Dr. de Leon-Casasola’s research interests include advances in analgesic therapy; physiology and pharmacology of epidural opioids, perioperative surgical outcomes, thoracic and cardiac anesthesia, acute pain control and chronic cancer pain.

Dr. de Leon-Casasola has authored or co-authored 115 journal articles, abstracts and book chapters. He serves as an Associate Editor for the Latin American Journal of Pain, Argentinian Journal of Anesthesiology, The Journal of the Spanish Society of Pain, and the Clinical Journal of Pain. He also is Editor-in-Chief of Techniques in Regional Anesthesia and Pain Management.

  Ms. Epley has recommended that Thomas Freeman, MD, USF Department of Neurosurgery, serve on the Data and Safety Monitoring Committee. However, Ms. Epley should know that this would create a conflict of interest because Dr. Freeman was approved by the IRB as a co-investigator for the study.

   Ms. Epley states in  her February 19, 2007 letter that the IRB made the “decision requiring" an IND.  She further states that the IRB would be “derelict in its duty” not to require an IND for my study.  Such claims are false, and can be seen to contradict the action actually taken by the IRB on April 24, 2006, as summarized in a letter from Dr. Bercu to me dated September 13, 2006 .  In the letter, Dr. Bercu,  acknowledges the IRB policy requiring all clinical investigators to apply to the FDA for an IND “or exemption”:

 

“The IRB always asks the investigator to provide information to the FDA and request an IND or exemption from the FDA for off-label research use of a drug, whether it is an investigational new agent or an approved drug for an unapproved use or dose.  My personal experience has been that no response from the FDA within thirty days would have meant you could proceed as long you had IRB permission.  As you know, the paperwork is not involved because you already have all the materials.” 

 

You will note item 10 from the letter to you dated April 25, 2006 that the full convened IRB recommended that you apply for an IND or an exemption from the FDA… “

 

 

Reference:

http://www.rsdfoundation.org/en/IRB_Documents.html#sep13

 

 All references by Ms. Epley and Dr. Bercu to a “decision” or “recommendation” by the IRB are utter nonsense. There was never a decision or recommendation made by the IRB, because it had already been decided by the IRB before the IRB reviewed my study, that all clinical studies at USF require an IND or an exemption from the FDA in order to receive IRB approval.

 

    Ms. Epley claims in her February 19, 2007 letter that:

“…..because you are both initiating and conducting the clinical investigation ("i.e., under whom immediate direction the test article is administered or dispensed to, or used involving, a subject" [21 CFR 56.1 02(k)]), you become the "sponsor-investigator". Federal regulation 21 CFR 312.20 states "(a) A sponsor shall submit an IND to FDA if the sponsor intends to conduct a clinical investigation with an investigational new drug that is subject to Sec 312.2(a); and (b) A sponsor shall not begin a clinical investigation subject to Sec. 312.2(a) until the investigation is subject to an IND which is in effect in accordance with Sec 312.40."
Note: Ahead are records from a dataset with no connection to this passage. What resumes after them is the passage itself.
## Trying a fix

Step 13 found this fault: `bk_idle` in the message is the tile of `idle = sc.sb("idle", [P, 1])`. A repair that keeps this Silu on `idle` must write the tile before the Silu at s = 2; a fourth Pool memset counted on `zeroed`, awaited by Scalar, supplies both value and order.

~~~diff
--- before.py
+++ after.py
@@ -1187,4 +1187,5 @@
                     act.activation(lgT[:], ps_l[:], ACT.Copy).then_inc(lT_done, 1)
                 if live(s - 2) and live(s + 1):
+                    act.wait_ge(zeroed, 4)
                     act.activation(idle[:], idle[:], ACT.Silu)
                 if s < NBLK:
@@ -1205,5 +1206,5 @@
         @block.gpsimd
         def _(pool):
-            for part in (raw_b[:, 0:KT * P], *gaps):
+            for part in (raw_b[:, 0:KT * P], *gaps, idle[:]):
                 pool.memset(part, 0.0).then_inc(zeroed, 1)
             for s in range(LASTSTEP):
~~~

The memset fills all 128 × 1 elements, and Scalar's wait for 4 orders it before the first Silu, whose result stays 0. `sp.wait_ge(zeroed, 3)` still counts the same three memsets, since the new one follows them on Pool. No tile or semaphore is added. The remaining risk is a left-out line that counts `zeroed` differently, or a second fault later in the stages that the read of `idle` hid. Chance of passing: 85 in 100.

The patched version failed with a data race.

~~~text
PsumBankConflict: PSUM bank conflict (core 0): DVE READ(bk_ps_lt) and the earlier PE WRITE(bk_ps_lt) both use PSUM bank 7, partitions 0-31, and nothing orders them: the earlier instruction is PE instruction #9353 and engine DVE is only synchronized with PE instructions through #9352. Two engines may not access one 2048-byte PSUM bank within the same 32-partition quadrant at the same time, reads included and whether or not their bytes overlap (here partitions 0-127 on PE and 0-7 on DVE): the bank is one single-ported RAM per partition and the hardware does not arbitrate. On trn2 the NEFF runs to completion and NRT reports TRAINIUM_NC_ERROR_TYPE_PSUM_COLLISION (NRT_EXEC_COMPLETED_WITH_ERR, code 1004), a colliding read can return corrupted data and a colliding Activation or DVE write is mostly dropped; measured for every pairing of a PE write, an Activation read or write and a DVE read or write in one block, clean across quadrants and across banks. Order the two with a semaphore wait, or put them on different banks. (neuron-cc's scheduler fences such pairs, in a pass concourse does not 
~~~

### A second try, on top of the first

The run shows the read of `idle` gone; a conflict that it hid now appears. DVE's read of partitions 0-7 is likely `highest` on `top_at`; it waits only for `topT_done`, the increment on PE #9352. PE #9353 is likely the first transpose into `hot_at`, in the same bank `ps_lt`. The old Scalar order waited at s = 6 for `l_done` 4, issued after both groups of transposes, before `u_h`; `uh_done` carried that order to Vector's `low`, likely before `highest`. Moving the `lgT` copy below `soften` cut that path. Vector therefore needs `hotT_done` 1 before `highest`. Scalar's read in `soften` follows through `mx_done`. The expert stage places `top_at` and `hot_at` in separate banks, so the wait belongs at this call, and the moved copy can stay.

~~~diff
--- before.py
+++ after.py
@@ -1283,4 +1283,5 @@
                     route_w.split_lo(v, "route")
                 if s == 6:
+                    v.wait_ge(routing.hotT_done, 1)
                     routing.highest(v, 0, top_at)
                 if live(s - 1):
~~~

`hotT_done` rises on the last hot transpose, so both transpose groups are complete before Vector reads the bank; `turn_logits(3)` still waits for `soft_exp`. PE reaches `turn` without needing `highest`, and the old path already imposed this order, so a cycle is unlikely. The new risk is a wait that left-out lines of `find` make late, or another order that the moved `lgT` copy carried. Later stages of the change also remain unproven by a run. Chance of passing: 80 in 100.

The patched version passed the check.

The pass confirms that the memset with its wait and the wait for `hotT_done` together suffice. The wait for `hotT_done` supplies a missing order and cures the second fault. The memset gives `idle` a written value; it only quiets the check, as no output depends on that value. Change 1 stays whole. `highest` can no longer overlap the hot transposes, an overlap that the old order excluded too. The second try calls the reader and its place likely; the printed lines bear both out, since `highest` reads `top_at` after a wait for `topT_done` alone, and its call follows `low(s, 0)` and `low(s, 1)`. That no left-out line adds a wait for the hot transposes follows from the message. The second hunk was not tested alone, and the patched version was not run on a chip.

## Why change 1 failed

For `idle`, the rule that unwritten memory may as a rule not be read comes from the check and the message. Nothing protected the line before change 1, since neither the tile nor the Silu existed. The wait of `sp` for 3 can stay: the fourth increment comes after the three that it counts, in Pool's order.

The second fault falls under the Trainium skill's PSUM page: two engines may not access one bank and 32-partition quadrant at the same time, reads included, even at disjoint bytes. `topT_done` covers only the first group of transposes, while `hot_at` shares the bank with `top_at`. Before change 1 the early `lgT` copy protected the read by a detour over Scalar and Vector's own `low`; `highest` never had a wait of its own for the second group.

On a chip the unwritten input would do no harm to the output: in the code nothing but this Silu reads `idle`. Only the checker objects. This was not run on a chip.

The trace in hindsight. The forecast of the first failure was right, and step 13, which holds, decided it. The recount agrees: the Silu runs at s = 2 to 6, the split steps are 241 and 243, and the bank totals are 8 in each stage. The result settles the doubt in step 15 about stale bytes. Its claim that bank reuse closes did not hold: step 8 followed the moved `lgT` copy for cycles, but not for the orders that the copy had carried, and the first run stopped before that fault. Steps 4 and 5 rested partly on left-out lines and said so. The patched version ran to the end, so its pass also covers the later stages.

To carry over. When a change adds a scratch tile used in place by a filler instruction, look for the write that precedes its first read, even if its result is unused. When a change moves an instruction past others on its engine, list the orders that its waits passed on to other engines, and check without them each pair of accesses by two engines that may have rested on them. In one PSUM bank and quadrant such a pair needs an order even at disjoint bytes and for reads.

Ms. Epley has chosen to ignore the express language in 21 CFR 312.20(a), which provides that it only applies to investigations subject to 21 CFR 312.2(a).  When, as here, the exemptions set forth in 21 CFR 312.2(b)(1) are applicable, then the investigation is not subject to 21 CFR 312.2(a) and a sponsor is not required to submit an IND to the FDA.

 

   Ms. Epley claims in her February 19, 2007 letter that my IRB application:

 “Contained no “published or abstract information on other trials using this drug in a clinical investigation, for this indication.”

 

“Contained no “proposed dose escalation or justification for the high dose proposed in the clinical investigation.”

 

 Once again, Ms. Epley intentionally misstates facts with apparent ease.  Either Ms. Epley has not read Sections 1.5 (PROTOCOL: German Trial) ,  5.0 (PROTOCOL: References) and 8.2 (APPLICATION)  of the Research Protocol and Application submitted to the IRB, or if she read it, she does not understand it.

 

In her February 19, 2007 letter, Ms. Epley correctly states that I did not “….. provide any published animal data to support the use of this drug in the manner proposed”.  However, her criticism demonstrates how woefully deficient her understanding is of FDA’s Guidance for determining if an IND exemption applies. A lack of understanding of the published FDA Guidance on IND exemptions is a serious problem for any member of an IRB, since the primary goal of the Guidance is to minimize risk to research subjects.  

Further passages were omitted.